──────── Extracted records

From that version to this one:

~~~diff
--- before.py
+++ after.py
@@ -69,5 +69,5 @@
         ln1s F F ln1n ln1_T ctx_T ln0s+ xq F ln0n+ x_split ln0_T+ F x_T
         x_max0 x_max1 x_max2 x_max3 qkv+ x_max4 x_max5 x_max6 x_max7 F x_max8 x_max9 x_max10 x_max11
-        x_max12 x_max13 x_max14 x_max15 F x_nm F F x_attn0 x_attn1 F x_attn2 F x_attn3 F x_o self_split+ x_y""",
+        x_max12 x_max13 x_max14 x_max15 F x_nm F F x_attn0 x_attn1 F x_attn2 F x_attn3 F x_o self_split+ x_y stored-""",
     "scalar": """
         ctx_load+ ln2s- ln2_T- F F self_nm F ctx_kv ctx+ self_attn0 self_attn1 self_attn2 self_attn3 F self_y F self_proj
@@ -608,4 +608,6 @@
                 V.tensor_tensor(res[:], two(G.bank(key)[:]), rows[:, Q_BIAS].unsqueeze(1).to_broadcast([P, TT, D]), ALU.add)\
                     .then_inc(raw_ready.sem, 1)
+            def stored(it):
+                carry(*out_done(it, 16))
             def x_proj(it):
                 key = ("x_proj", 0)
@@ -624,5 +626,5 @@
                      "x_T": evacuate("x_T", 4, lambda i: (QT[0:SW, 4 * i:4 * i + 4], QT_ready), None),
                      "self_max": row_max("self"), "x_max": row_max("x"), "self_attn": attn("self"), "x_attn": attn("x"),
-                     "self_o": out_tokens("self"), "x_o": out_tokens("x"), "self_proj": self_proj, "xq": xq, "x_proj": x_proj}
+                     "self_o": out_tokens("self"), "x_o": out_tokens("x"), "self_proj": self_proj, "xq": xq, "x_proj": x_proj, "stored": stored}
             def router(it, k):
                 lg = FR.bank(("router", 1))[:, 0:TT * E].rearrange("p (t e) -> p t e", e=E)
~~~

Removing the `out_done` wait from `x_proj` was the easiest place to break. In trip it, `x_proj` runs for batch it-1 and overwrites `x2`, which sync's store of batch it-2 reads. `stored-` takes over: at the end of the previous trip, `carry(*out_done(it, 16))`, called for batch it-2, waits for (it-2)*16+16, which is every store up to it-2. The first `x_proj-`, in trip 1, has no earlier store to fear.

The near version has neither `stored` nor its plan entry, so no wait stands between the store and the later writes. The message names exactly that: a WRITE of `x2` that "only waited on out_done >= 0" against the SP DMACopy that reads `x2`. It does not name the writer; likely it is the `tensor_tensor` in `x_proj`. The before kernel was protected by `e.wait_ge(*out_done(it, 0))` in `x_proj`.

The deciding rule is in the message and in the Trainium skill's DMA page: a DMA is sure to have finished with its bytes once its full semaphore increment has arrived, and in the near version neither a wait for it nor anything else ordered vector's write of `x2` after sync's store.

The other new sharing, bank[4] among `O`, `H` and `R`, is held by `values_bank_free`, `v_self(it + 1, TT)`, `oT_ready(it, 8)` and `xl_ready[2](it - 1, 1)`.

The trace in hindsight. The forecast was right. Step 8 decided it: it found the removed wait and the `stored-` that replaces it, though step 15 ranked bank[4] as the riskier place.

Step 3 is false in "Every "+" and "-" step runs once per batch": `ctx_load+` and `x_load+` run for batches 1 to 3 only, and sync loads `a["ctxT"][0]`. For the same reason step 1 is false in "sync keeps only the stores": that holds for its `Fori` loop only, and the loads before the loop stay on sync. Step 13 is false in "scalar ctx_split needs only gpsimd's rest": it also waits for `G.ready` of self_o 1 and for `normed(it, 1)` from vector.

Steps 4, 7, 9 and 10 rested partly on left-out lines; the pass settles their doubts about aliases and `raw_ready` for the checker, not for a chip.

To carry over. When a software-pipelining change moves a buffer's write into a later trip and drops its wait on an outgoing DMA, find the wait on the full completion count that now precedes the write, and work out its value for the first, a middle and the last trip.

────────────────

In your answer, include only the lines above starting at the line that holds "x_max0 x_max1 x_max2" and ending at the line that holds "TT, D]), ALU.add)\", copied exactly.

         x_max0 x_max1 x_max2 x_max3 qkv+ x_max4 x_max5 x_max6 x_max7 F x_max8 x_max9 x_max10 x_max11
-        x_max12 x_max13 x_max14 x_max15 F x_nm F F x_attn0 x_attn1 F x_attn2 F x_attn3 F x_o self_split+ x_y""",
+        x_max12 x_max13 x_max14 x_max15 F x_nm F F x_attn0 x_attn1 F x_attn2 F x_attn3 F x_o self_split+ x_y stored-""",
     "scalar": """
         ctx_load+ ln2s- ln2_T- F F self_nm F ctx_kv ctx+ self_attn0 self_attn1 self_attn2 self_attn3 F self_y F self_proj
@@ -608,4 +608,6 @@
                 V.tensor_tensor(res[:], two(G.bank(key)[:]), rows[:, Q_BIAS].unsqueeze(1).to_broadcast([P, TT, D]), ALU.add)\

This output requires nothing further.